Mas isso poderia sugerir que meu pensamento se trata de uma tautologia sobre a semântica das marcas, já que se o uso é posterior à transmissão, então a transmissão vem antes do uso. Mas esta é uma forma também sistêmica de ver o problema. O que quero dizer é que, na comunicação humana, as mensagens do sistema, bem como qualquer outra coisa disponível no mundo, sirvam como base discursiva.

Isto não quer dizer que tais mensagens não sejam significadas no uso como o sistema que as concebeu gostaria que fossem. Mas, assim sendo, isto será um golpe de sorte, alguém poderia sugerir. Pode ser que sim. Mas pode ser que não. Talvez essas mensagens contenham signos já “usados”. Mas é evidente que, ao serem reutilizados, seriam ressignificados.

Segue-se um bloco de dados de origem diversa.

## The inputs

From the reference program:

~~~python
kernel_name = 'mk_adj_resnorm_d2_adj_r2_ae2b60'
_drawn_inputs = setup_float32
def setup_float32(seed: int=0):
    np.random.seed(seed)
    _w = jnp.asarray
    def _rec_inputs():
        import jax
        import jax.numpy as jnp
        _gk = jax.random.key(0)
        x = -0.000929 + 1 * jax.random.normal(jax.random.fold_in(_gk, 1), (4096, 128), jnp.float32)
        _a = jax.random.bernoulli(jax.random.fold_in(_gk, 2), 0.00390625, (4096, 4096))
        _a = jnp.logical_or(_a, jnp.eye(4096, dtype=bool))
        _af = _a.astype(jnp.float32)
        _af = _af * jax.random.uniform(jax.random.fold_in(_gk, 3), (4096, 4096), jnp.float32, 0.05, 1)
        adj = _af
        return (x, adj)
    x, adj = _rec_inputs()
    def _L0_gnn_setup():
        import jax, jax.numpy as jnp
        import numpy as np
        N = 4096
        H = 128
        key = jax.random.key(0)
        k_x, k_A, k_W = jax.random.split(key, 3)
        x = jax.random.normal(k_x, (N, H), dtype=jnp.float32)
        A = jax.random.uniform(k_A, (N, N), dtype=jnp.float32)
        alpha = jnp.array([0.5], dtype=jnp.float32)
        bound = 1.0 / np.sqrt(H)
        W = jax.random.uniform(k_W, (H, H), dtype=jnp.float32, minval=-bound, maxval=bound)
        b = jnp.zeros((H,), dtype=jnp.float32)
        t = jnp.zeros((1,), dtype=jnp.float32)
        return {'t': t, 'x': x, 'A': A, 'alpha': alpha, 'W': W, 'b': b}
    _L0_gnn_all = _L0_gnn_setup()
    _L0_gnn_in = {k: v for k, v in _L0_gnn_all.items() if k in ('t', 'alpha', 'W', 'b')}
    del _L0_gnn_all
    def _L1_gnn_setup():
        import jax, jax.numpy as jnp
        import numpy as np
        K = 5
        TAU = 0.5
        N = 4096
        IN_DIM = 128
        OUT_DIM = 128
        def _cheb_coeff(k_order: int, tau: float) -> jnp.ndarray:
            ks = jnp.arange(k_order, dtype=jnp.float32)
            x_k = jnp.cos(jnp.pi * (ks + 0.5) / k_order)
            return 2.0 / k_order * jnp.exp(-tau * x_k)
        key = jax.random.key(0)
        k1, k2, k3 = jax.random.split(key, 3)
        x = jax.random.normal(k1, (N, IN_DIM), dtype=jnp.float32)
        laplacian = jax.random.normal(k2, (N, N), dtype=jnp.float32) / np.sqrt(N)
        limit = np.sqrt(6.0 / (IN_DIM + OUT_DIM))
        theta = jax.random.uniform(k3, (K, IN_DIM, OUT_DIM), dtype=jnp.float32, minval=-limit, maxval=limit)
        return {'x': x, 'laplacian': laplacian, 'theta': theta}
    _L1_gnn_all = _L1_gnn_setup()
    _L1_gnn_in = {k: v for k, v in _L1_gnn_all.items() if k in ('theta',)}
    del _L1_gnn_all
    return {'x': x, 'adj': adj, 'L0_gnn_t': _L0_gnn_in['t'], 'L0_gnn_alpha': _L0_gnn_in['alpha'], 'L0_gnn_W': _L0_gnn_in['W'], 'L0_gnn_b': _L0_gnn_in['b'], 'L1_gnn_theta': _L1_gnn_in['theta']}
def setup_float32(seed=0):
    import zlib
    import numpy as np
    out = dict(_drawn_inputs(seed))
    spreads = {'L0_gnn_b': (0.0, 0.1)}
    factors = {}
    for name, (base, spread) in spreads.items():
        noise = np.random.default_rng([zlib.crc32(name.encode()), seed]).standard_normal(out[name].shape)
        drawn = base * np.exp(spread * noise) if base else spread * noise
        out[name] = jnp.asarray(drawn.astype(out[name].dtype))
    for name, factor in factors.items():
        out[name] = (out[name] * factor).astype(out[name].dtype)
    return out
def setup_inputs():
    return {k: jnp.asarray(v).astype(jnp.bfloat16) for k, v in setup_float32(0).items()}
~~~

Alguém poderia deduzir disto que, ao se utilizarem de signos “usados” ao invés de criá-los, as organizações estariam lançando estímulos e esperando respostas da mesma forma, então o que acabo de supor seria apenas uma maneira diferente de se manipular as pessoas.

Mas isso não é verdade. Não é algo comum que o sistema se volte ao humano. Se é possível que as organizações se utilizem de signos já “usados” ou ainda que deixem seus signos mais abertos para o uso, então o que temos é uma abertura da dimensão sistêmica do nosso mundo à dimensão humana. A grande questão é se o uso dos signos será enfeitiçado ou não. Se for, então a comunicação humana estará trabalhando em prol do sistema. Mas, ao contrário, se os signos forem realmente manipulados de forma ativa pelas pessoas, então teremos um resgate para o vivido, ainda que em relação de mútua dependência com o sistema.

Quanto às organizações, elas não ocupam o foco de minha presente reflexão. No entanto, o que quero sugerir é que a visão atual que assumem para as marcas não é boa para ninguém. O problema é que a marca pode ser azul para a organização e seus assessores e verde para os consumidores – ou até verde para uns, púrpuro para outros e assim por diante – e, mesmo no caso de verificações, na descrição do verde (ou do púrpuro ou de qualquer outra cor que seja) pelos consumidores, os primeiros poderão “intencionar” nisto azul ou mesmo que aquele verde é um azul contaminado por um pouco de amarelo que deve ser removido.